**Work request**
Report each line of the listing below that holds "therefore".

**Listed entries**

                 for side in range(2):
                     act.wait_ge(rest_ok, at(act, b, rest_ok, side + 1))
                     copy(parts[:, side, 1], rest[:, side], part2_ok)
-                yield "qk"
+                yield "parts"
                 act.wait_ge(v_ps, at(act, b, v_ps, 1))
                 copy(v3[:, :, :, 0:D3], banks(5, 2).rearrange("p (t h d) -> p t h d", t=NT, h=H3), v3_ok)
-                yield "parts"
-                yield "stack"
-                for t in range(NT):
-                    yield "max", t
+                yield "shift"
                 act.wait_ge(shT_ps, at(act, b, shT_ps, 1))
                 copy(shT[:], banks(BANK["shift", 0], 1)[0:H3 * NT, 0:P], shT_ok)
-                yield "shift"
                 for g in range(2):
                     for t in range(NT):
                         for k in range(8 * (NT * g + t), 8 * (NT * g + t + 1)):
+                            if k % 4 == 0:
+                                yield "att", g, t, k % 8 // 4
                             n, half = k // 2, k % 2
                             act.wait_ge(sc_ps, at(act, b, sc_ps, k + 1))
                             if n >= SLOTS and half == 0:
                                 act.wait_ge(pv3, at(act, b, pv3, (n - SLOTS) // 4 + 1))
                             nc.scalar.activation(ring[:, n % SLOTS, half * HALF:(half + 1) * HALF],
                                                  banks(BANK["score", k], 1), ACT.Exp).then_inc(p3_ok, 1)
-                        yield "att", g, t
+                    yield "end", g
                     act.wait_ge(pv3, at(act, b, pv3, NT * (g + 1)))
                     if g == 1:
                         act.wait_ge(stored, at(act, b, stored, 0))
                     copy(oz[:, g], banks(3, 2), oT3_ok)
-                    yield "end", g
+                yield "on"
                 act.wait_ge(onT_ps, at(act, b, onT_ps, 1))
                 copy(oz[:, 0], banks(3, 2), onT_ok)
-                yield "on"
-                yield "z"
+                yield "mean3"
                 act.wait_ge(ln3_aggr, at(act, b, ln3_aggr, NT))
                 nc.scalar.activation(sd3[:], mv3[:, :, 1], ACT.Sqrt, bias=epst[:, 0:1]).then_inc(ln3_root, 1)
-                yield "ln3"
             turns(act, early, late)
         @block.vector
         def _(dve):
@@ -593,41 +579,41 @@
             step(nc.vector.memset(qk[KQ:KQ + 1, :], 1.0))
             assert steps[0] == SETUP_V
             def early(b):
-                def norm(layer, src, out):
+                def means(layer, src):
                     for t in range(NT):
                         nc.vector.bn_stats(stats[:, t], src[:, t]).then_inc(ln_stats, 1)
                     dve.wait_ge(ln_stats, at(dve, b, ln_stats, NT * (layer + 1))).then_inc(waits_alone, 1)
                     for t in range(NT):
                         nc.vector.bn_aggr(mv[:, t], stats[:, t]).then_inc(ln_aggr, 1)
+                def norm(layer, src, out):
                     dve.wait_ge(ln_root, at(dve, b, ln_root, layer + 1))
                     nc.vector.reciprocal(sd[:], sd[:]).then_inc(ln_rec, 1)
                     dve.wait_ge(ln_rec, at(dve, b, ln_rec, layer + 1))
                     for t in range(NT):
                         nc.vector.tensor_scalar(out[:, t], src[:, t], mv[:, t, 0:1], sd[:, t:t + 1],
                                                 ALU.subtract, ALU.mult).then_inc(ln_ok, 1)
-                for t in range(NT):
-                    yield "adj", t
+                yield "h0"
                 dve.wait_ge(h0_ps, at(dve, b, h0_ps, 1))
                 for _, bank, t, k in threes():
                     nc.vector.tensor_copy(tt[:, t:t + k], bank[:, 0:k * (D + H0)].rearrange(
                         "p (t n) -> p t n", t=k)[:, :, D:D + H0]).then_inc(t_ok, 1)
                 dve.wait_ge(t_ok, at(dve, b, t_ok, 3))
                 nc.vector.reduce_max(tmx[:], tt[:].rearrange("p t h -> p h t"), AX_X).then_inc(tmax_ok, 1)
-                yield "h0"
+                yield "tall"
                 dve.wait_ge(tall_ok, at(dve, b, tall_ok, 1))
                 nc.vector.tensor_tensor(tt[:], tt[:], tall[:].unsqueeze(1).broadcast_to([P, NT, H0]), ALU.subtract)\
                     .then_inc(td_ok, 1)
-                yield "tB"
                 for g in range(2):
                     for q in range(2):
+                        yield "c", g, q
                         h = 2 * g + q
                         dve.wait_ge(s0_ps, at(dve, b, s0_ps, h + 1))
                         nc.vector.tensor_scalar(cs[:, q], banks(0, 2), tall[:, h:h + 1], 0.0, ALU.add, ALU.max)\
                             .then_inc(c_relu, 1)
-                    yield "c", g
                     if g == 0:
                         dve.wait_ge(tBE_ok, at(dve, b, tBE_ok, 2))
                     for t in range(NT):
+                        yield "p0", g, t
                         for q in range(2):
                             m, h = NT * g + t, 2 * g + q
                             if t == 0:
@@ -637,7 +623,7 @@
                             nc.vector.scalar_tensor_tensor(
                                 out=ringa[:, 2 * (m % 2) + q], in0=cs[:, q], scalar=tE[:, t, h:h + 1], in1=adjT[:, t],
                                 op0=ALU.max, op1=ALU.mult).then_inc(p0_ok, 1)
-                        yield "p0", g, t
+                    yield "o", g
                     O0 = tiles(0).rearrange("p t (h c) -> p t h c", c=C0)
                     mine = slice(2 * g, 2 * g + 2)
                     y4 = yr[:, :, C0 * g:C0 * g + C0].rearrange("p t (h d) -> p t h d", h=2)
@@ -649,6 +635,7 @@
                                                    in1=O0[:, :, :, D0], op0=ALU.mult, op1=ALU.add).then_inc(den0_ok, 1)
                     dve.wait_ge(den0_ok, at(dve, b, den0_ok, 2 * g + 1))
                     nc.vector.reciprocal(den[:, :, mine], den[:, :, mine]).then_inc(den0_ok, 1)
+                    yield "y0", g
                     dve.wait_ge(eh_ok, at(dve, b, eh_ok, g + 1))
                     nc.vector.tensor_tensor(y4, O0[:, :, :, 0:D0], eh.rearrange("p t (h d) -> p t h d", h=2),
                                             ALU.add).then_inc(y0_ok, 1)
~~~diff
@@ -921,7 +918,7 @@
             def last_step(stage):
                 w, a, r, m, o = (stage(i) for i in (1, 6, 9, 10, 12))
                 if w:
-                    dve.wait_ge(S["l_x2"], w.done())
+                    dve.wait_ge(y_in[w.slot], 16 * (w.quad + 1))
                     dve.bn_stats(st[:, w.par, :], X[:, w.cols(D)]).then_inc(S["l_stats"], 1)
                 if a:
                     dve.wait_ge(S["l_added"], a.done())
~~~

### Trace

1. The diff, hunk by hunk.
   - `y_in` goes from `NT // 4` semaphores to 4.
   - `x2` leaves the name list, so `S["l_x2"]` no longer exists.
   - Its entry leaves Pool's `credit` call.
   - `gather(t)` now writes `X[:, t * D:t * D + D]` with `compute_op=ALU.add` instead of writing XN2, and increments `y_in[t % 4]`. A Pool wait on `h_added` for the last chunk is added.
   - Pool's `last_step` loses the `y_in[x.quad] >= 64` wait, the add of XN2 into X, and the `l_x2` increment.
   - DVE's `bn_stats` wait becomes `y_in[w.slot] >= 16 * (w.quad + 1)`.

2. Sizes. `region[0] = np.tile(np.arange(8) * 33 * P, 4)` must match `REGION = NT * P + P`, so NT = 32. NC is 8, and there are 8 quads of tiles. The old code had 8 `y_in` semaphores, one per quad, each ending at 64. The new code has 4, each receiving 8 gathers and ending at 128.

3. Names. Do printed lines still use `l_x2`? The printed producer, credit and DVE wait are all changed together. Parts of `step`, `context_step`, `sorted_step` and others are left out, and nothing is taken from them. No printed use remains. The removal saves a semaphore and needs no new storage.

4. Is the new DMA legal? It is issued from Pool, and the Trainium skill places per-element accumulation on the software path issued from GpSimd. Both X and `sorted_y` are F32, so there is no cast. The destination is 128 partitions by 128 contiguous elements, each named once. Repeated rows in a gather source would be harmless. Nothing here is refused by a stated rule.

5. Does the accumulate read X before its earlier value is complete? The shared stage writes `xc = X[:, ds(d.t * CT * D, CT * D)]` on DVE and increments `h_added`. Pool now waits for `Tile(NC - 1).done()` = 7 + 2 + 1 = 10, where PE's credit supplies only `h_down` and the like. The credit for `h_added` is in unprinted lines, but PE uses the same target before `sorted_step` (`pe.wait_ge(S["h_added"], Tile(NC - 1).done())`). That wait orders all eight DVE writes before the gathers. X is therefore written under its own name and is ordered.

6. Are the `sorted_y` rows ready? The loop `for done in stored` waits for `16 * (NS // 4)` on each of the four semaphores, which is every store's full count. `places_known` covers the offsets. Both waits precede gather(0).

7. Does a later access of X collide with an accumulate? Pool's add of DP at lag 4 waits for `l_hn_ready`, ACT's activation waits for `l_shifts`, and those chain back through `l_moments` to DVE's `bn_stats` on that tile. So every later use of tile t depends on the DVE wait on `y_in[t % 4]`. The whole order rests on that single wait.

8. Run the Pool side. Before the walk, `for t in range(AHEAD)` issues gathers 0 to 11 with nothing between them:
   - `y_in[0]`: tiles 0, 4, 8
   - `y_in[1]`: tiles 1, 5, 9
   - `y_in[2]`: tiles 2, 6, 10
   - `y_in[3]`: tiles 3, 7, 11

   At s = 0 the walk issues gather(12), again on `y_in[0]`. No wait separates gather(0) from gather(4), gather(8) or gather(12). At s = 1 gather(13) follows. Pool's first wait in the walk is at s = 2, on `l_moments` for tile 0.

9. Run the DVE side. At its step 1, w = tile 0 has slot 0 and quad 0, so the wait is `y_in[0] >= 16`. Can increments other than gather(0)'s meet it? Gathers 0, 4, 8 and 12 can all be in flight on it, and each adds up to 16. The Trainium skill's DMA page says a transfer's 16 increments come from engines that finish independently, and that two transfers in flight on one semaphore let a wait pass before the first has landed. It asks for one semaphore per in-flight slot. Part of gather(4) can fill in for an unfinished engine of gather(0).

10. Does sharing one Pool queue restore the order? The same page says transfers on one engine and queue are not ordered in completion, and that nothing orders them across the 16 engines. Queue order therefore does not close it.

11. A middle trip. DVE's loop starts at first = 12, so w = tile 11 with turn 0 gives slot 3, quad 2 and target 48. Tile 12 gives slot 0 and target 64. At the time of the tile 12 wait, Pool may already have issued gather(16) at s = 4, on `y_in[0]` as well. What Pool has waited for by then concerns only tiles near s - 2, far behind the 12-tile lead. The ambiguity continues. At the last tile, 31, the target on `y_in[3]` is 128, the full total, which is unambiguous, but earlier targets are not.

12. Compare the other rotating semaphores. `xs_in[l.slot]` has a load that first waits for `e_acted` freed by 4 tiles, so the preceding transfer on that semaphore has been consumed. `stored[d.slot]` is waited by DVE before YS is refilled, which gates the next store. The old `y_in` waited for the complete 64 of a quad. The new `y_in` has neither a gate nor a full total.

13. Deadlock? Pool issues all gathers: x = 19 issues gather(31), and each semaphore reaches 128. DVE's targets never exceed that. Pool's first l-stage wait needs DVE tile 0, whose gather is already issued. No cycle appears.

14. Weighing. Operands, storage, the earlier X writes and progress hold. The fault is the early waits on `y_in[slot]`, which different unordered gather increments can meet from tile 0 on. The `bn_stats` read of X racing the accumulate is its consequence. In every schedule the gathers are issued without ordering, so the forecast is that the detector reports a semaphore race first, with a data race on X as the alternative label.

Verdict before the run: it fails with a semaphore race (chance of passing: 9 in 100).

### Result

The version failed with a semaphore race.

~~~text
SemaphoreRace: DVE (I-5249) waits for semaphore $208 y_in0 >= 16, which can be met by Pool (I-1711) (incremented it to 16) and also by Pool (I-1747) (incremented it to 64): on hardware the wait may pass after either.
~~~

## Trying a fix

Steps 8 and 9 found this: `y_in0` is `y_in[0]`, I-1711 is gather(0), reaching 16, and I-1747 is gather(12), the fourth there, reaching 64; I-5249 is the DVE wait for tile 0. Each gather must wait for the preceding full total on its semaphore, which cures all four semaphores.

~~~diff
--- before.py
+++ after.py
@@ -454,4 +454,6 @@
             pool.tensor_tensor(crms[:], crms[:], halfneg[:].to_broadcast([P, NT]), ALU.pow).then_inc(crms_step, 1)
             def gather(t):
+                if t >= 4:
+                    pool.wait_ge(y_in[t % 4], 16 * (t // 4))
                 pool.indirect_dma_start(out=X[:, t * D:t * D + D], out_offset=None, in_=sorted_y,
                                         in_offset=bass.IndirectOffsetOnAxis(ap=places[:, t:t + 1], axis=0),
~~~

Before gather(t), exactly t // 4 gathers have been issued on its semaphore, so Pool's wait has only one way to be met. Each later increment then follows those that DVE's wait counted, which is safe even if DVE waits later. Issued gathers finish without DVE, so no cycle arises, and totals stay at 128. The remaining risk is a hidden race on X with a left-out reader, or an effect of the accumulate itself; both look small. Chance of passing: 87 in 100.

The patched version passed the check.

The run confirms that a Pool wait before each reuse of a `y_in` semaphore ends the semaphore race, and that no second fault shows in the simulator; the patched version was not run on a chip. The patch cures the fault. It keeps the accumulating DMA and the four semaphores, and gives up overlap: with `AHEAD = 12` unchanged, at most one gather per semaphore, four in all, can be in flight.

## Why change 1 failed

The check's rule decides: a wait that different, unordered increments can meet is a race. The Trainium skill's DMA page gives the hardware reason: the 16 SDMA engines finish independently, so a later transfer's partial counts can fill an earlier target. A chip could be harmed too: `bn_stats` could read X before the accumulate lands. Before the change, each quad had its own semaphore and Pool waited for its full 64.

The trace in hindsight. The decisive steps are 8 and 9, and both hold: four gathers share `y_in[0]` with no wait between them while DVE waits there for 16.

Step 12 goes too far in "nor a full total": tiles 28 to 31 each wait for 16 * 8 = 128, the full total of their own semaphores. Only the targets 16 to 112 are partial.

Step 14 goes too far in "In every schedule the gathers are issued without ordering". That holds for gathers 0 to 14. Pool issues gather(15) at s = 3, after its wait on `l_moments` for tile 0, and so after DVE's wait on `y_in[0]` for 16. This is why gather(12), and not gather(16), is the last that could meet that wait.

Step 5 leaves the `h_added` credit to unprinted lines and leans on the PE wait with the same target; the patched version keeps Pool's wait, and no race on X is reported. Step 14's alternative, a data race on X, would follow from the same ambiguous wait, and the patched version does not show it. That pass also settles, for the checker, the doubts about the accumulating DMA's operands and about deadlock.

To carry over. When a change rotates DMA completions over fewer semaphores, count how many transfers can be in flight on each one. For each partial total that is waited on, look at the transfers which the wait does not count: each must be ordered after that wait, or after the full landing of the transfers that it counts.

**Exercise output**
5. Does the accumulate read X before its earlier value is complete? The shared stage writes `xc = X[:, ds(d.t * CT * D, CT * D)]` on DVE and increments `h_added`. Pool now waits for `Tile(NC - 1).done()` = 7 + 2 + 1 = 10, where PE's credit supplies only `h_down` and the like. The credit for `h_added` is in unprinted lines, but PE uses the same target before `sorted_step` (`pe.wait_ge(S["h_added"], Tile(NC - 1).done())`). That wait orders all eight DVE writes before the gathers. X is therefore written under its own name and is ordered.
10. Does sharing one Pool queue restore the order? The same page says transfers on one engine and queue are not ordered in completion, and that nothing orders them across the 16 engines. Queue order therefore does not close it.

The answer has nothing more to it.